### [What is expected]
Only the total should be returned: the number of lines in the data that hold the string "starting".

### [Data]

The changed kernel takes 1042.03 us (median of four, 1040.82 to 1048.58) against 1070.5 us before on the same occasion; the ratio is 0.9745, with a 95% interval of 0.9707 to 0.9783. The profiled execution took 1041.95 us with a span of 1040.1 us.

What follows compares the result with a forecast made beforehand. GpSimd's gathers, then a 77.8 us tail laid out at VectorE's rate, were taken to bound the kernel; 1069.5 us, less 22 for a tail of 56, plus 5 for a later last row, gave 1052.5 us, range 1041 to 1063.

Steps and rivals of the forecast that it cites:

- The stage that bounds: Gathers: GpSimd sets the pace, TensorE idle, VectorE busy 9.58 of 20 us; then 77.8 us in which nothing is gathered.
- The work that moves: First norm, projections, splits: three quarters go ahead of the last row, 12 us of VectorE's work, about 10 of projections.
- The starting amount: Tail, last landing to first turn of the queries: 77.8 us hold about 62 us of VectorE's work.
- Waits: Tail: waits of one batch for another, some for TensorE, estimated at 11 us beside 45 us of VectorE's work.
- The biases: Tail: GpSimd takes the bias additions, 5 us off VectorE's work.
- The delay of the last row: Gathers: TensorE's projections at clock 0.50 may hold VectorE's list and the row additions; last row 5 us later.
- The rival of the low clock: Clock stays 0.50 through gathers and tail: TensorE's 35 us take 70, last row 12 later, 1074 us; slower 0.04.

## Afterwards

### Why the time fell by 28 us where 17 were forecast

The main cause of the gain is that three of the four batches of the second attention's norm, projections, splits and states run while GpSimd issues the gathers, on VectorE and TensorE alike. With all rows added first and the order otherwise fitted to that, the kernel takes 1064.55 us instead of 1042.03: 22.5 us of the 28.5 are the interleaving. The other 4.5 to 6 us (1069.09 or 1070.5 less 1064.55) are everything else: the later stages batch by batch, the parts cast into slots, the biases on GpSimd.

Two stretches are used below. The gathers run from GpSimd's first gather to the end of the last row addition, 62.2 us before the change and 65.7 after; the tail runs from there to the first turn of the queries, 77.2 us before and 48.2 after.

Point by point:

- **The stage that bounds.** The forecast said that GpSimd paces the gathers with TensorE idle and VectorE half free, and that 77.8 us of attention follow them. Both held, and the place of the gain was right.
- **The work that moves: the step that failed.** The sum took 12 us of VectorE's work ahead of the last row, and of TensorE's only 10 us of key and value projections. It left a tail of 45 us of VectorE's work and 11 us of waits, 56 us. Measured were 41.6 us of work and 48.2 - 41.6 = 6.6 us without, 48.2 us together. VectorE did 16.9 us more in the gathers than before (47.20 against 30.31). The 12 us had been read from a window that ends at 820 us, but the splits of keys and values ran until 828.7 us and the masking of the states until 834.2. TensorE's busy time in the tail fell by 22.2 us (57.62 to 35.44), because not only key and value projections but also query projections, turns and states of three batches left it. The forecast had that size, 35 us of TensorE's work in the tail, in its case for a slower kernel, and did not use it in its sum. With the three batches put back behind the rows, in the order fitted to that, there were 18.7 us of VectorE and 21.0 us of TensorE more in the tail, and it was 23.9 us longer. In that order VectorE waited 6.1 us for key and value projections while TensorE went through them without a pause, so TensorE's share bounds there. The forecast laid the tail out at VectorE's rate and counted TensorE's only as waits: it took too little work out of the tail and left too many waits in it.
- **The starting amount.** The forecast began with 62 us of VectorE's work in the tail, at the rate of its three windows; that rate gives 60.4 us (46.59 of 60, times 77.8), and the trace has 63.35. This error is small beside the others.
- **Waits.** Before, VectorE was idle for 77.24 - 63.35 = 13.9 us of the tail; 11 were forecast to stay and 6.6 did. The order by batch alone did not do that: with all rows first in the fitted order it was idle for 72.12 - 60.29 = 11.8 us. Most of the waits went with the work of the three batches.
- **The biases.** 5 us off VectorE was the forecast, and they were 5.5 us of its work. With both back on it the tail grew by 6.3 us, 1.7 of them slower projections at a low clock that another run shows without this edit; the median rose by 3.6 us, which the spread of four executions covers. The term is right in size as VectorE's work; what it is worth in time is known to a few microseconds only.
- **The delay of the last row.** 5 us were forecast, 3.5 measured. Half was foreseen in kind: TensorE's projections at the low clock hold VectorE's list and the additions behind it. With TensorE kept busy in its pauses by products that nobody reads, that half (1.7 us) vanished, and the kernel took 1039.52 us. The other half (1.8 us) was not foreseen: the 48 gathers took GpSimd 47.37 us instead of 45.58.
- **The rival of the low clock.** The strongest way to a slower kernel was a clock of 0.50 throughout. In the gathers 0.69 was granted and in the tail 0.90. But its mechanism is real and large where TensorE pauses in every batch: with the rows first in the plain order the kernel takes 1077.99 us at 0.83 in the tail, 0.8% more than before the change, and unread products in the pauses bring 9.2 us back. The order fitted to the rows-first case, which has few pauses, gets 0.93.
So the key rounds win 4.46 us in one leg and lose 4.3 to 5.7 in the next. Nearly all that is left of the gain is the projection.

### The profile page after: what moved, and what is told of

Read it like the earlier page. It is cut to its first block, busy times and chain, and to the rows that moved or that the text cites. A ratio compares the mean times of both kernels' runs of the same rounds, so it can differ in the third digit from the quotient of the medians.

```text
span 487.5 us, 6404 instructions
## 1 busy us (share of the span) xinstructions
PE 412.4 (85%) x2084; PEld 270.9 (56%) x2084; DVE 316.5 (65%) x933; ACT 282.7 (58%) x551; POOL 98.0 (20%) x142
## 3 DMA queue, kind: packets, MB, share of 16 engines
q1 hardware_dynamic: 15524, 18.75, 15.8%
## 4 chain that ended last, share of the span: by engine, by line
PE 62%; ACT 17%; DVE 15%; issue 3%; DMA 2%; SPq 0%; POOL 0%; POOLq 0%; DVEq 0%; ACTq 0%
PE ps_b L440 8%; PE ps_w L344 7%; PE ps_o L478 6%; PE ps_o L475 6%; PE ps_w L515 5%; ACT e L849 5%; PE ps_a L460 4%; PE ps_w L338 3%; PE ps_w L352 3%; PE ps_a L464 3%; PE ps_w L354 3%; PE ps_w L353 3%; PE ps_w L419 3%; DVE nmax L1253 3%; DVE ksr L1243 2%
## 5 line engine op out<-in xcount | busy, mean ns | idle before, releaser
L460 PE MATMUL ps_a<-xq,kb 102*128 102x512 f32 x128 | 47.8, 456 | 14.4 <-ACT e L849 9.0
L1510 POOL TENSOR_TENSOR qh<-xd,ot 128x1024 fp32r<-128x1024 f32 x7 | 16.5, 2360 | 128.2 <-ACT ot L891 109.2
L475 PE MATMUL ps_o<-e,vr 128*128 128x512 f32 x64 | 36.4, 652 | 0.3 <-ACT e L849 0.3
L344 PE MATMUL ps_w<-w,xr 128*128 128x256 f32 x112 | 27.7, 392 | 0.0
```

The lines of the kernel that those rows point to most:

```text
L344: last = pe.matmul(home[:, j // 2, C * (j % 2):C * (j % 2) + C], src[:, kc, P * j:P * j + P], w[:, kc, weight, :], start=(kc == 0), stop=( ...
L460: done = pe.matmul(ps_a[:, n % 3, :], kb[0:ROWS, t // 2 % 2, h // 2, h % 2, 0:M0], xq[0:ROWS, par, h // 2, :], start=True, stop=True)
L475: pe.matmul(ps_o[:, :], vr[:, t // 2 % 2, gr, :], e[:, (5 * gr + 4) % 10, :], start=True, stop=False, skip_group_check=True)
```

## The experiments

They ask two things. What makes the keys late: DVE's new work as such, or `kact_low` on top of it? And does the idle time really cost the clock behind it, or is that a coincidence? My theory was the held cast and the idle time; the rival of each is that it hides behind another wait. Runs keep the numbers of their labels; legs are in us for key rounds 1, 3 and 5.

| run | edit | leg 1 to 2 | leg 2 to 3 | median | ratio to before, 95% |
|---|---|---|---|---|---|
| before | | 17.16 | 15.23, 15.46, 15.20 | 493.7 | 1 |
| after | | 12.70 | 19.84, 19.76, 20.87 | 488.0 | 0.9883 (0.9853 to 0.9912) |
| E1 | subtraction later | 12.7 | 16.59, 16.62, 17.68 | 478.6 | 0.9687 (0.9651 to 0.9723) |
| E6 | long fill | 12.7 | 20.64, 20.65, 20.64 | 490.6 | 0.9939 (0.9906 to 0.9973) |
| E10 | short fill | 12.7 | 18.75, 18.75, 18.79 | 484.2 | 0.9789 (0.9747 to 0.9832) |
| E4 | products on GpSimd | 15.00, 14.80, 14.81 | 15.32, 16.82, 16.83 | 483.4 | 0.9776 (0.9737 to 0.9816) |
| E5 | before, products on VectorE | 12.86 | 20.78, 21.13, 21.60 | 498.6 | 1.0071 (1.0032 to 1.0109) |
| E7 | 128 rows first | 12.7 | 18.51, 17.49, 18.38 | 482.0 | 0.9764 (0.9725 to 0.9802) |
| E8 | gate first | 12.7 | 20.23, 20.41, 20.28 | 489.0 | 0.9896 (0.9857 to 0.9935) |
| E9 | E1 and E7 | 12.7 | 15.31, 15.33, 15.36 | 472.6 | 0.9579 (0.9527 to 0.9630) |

### [Answer area]
2